When working with contractors we deal with hundreds and thousands of subcontractors. Often we get push back when we request their certificates of insurance. I think I’ve had this argument probably hundreds of times. The subs like to pull out the old well I’m not required to be on the policy while standing one hand in the electrical panel on the job site. My other favorite is the sub that says he is a sole proprietor with no employees so the state says he doesn’t need to carry workers’ compensation insurance. To all these subs we say yes you need it and here is our canned response. Feel free to use it.
Insurance has nothing to do with an entity type. Our liability on a job site is the same if the independently contracted service provider is a C corp or a one man D.B.A. sole prop. Liability and exposure are liability and exposure. If the sole prop work alone guy falls off the roof and dies or the C-corp employee does the exposure to the homeowner and contractor are the same. Where the difference in exposure comes is the kind of work that is being done. For example, there is less exposure and risk for the surveyor on the job site before the project starts than for the roofer. This is reflected in the insurance rates they themselves pay. As the contractor, we want to have everyone covered. With the high net worth of individuals for which our contractors build homes, we are often held to a higher standard by their advisors and lenders as they have more at risk financially. Exposure and risk mitigation are what is at hand here. If someone isn’t covered by our company payroll and workers’ compensation insurance as well as by the GL policy of the company we want to see them insured or else they are falling under our exposure.

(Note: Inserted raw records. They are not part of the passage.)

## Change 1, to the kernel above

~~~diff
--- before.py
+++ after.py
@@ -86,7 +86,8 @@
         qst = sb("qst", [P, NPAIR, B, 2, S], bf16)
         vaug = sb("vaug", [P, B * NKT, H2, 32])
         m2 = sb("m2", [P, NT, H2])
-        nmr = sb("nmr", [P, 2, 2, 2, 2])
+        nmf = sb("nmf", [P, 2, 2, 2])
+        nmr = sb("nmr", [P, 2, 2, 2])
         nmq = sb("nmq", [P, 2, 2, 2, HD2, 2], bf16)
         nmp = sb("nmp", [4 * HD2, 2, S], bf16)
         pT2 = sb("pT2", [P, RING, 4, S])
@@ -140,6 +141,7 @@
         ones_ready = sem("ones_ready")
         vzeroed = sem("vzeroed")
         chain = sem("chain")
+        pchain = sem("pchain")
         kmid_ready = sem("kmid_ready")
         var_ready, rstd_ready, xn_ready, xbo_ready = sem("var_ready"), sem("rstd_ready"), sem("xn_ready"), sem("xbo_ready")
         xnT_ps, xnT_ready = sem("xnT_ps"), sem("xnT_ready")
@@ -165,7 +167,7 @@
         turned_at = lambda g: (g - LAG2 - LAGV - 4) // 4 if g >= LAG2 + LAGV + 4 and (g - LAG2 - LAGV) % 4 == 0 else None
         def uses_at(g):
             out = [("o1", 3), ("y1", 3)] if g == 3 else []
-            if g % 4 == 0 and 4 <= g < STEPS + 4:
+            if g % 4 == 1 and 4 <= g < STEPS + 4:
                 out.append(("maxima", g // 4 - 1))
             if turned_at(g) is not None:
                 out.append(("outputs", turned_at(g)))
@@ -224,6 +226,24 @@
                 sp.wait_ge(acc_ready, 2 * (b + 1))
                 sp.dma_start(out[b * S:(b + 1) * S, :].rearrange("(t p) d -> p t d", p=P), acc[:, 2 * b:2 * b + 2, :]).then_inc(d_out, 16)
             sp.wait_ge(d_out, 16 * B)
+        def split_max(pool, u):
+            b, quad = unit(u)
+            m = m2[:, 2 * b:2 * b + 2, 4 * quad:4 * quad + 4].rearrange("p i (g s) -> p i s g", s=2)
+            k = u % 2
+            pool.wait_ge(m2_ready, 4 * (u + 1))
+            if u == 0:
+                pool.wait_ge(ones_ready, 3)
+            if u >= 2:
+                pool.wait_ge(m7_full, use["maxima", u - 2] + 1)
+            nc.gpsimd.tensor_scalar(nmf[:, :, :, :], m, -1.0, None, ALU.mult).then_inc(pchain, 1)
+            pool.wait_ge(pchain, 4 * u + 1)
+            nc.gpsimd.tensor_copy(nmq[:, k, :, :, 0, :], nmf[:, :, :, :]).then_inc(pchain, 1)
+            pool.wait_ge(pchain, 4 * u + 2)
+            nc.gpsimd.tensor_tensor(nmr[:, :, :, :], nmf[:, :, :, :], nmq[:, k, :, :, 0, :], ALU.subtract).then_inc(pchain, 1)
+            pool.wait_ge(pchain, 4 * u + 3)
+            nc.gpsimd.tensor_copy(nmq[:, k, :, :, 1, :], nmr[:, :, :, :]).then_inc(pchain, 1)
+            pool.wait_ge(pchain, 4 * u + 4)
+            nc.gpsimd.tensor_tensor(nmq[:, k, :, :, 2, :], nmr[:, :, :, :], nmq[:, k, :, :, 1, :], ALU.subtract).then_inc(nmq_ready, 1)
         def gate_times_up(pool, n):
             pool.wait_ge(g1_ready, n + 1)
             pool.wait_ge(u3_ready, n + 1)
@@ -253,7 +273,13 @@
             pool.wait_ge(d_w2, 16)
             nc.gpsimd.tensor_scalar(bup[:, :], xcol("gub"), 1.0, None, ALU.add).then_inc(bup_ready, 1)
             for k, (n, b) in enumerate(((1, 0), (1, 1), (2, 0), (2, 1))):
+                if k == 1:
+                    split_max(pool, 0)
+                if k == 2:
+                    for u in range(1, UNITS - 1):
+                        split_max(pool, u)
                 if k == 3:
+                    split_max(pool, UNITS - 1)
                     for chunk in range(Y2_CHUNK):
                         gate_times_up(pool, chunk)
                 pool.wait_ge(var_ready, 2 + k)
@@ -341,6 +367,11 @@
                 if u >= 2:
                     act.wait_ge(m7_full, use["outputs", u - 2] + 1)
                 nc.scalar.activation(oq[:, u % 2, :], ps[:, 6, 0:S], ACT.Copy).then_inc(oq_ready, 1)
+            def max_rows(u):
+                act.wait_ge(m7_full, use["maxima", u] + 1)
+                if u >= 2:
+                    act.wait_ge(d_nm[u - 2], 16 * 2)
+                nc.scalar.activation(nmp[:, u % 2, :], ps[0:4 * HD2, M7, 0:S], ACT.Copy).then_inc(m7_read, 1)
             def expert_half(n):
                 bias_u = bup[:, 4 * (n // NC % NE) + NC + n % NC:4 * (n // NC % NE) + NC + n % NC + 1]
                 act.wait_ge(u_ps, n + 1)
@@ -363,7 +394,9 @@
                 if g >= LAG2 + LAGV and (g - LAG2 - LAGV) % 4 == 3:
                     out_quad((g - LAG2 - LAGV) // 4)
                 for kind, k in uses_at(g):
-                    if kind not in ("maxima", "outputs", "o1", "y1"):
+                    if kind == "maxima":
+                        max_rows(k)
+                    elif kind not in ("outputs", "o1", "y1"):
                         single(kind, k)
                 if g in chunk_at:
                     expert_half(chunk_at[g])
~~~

Some people get the state’s requirements and allowances for certain exemptions under labor laws confused with exposure and risk mitigation. They are not one in the same. The state of Massachusetts says that if the electrician is a sole prop or DBA with no employees he is not required to purchase workers comp insurance or that if he has employees he himself can opt out of coverage and only cover the employees. The problem with this both in the eyes of our customers and in the eyes of our insurance company is that while that guy is allowed to do that by law it then shifts the risk and exposure to us. If the owner of the electrical company never sets foot on the job site then great no worries, but if he is working alongside the guys or on his own on the job site we are just as exposed. There is no magic bubble around him because he opted out and is self-employed.
There are all kinds of other audit considerations and legalities but those are secondary.